Born at Rethel, in the Ardennes, he was the eldest son of Jules Armand Guillaume Boucher de Crèvecœur, botanist and customs officer, and of Étienne-Jeanne-Marie de Perthes (whose surname he was authorised by royal decree in 1818 to assume in addition to his father's). In 1802 he entered government employ as an officer of customs. His duties kept him for six years in Italy, but upon his returning in 1811 he found rapid promotion at home, and finally was appointed, in March 1825, to succeed his father as director of the douane (customs office) at Abbeville, where he remained for the rest of his life.

==Boucher de Perthes as an archaeologist==

His leisure time was chiefly devoted to the study of what was afterwards called the Stone Age and antediluvian man, as he expressed it. About the year 1830 he had found, in the gravels of the Somme valley, flints which in his opinion bore evidence of human handiwork; but not until many years afterwards did he make public the important discovery of a worked flint implement with remains of elephant and rhinoceros in the gravels of Menchecourt. This was in 1846.

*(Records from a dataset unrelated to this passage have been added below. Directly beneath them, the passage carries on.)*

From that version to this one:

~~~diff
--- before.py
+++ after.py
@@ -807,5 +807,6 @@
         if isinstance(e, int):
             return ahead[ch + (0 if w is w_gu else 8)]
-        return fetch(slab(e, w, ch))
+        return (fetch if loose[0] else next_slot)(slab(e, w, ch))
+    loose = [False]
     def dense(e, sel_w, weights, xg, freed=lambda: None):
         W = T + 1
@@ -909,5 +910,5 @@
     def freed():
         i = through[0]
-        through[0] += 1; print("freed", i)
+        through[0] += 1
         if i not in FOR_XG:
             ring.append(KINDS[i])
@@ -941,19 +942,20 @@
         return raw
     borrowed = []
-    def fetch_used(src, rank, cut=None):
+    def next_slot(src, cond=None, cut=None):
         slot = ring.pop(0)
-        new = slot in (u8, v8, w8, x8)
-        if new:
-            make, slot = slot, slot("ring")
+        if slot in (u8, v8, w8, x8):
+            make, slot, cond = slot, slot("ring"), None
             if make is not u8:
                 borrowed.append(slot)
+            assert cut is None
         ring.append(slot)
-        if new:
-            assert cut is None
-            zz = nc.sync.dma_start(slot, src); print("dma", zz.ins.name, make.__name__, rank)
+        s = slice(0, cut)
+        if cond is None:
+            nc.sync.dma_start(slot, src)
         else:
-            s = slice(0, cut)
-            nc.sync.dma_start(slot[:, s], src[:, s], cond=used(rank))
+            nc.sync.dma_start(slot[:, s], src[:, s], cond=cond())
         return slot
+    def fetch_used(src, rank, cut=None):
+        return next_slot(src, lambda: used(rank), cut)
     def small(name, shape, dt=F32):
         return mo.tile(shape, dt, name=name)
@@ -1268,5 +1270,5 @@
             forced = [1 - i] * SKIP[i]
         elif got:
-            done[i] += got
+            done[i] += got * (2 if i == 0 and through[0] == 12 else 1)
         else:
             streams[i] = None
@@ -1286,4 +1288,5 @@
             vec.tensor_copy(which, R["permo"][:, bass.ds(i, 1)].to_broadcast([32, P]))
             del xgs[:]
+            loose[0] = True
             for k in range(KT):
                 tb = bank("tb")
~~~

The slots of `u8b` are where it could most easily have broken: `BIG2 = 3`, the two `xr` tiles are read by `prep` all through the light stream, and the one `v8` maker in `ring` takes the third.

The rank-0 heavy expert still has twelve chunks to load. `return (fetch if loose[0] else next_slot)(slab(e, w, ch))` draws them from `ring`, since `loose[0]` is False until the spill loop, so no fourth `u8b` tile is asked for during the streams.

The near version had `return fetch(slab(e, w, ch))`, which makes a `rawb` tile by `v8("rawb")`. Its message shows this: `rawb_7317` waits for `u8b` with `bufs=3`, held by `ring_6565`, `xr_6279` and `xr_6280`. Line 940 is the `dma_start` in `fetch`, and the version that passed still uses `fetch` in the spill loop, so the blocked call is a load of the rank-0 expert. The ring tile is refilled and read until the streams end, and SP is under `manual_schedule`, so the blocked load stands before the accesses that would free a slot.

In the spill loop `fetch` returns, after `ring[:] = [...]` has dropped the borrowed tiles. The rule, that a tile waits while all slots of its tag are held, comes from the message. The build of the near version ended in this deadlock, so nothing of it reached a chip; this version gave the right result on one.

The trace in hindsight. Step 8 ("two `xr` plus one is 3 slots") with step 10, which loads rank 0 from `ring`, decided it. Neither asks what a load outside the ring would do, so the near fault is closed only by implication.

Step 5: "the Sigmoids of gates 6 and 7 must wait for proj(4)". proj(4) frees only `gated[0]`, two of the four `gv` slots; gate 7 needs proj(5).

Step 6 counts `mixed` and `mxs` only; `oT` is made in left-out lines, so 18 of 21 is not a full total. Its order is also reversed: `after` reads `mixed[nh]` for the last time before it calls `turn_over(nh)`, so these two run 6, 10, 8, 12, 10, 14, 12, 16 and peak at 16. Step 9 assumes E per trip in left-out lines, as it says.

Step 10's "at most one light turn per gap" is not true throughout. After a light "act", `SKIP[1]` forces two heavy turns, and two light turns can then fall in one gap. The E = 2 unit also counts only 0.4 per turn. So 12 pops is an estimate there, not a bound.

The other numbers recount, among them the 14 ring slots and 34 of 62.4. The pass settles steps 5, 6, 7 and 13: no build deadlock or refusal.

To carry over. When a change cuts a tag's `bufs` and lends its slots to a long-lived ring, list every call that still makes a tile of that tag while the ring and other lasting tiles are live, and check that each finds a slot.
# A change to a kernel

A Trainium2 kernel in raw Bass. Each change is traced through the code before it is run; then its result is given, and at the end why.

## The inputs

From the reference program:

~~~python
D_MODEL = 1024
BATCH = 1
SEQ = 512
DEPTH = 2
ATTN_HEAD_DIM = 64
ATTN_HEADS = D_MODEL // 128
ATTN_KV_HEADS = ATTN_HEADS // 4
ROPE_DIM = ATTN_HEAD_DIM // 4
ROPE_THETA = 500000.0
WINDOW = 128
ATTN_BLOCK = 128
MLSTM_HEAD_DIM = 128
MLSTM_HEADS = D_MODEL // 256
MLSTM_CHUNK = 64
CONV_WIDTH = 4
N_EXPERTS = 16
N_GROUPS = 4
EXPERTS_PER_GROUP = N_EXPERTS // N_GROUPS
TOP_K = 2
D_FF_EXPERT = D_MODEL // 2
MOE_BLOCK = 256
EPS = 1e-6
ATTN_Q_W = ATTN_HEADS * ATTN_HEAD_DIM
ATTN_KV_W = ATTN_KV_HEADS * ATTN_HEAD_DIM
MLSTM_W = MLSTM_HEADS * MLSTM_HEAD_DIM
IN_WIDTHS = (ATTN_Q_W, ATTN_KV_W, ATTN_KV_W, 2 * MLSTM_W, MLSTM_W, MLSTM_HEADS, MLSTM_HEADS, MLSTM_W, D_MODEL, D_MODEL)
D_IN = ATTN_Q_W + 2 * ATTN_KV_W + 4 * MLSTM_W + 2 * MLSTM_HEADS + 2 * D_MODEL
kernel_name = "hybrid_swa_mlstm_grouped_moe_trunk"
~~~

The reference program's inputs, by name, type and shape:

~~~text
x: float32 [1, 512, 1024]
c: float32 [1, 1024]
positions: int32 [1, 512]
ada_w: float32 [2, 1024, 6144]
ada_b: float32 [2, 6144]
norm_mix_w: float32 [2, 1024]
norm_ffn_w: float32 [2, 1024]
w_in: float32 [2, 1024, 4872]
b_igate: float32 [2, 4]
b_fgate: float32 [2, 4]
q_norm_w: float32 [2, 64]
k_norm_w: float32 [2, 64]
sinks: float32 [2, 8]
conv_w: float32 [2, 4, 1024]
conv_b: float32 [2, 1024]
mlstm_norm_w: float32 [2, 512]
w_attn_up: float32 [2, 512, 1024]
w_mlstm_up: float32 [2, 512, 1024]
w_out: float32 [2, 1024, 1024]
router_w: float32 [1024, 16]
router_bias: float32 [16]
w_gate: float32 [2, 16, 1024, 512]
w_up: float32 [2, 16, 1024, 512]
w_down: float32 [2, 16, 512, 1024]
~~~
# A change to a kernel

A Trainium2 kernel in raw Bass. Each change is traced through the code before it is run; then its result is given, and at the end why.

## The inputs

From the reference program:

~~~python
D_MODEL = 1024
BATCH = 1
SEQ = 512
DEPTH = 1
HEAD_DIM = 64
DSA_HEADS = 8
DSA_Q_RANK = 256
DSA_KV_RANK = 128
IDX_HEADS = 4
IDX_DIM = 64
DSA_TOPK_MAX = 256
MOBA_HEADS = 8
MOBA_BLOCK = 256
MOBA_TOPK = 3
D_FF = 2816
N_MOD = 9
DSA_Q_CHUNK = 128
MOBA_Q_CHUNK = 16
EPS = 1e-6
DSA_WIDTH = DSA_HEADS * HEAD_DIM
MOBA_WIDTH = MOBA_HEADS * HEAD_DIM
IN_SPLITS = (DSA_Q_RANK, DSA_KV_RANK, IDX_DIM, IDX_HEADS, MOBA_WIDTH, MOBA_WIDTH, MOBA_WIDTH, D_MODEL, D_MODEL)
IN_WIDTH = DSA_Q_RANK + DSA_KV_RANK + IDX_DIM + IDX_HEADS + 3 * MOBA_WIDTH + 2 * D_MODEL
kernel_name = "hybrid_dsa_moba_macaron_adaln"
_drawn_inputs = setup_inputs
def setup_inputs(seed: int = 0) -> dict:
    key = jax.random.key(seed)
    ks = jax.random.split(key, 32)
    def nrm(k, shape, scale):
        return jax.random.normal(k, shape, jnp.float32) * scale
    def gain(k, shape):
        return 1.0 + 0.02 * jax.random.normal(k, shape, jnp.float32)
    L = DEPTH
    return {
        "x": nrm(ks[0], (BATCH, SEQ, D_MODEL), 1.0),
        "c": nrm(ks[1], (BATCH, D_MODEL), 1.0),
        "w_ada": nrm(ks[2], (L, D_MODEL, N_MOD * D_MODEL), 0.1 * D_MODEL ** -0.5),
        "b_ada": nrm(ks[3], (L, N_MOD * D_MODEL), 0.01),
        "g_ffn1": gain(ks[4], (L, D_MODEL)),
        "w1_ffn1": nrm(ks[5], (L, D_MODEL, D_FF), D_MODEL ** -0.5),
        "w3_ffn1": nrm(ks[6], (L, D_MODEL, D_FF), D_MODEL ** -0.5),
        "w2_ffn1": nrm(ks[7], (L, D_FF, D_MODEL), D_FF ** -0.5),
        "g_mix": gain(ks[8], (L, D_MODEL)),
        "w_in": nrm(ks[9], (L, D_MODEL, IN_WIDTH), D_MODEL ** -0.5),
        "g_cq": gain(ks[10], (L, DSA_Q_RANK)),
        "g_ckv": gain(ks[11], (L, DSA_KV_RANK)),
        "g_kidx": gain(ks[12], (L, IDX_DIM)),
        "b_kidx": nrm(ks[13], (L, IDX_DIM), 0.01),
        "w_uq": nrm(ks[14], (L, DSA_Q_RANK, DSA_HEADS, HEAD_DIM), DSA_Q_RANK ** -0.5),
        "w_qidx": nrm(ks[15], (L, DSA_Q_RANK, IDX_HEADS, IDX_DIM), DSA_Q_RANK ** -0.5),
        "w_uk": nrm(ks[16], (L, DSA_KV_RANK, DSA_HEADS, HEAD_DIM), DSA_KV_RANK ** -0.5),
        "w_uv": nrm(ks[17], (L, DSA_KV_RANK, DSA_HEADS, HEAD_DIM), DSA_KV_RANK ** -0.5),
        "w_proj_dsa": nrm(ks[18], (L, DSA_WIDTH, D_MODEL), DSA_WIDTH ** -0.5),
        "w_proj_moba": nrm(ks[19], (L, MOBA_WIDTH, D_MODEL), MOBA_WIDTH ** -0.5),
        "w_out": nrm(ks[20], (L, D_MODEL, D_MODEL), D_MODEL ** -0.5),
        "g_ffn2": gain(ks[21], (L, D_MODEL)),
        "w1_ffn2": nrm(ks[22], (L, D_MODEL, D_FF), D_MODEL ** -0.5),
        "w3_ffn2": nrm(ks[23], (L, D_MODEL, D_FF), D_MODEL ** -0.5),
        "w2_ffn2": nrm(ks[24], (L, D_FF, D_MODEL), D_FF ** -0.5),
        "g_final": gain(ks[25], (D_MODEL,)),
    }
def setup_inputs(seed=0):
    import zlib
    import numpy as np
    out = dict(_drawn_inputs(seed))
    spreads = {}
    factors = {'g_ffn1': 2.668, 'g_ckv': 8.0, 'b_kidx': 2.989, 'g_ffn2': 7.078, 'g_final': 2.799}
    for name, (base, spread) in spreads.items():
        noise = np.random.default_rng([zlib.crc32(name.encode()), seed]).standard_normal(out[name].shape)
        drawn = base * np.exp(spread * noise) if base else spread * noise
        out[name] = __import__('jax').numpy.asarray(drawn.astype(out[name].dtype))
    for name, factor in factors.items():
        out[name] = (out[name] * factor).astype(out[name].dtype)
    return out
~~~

In 1847 he commenced the issue of his monumental three volume work, Antiquités celtiques et antédiluviennes, a work in which he was the first to establish the existence of man in the Pleistocene or early Quaternary period. His views met with little approval, partly because he had previously propounded theories regarding the antiquity of man without facts to support them, partly because the figures in his book were badly executed and they included drawings of flints which showed no clear sign of workmanship.

In 1855 Dr Marcel Jérôme Rigollot of Amiens strongly advocated the authenticity of the flint implements; but it was not until 1858 that Hugh Falconer saw the collection at Abbeville and induced Sir Joseph Prestwich in the following year to visit the locality. Prestwich then definitely agreed that the flint implements were the work of man, and that they occurred in undisturbed ground in association with remains of extinct mammalia.

Charles Lyell not only confirmed the enormous geological time periods of the stratifications, but indicated that the chalk plateau of Picardy, France had once been connected to the chalk lands of Kent, England and that the Strait of Dover or Pas de Calais was the recent result of very long term complex erosion forces.

In 1863 his discovery of a human jaw, together with worked flints, in a gravel-pit at Moulin-Quignon near Abbeville seemed to vindicate Boucher de Perthes entirely; but doubt was thrown on the antiquity of the human remains (owing to the possibility of interment), though not on the good faith of the discoverer, who was the same year made an officer of the Légion d'honneur. However, the 'Moulin-Quignon jaw' was a hoax, planted by one of Boucher de Perthes' workers in response to an offer of a reward of 200 Francs for findings of human remains.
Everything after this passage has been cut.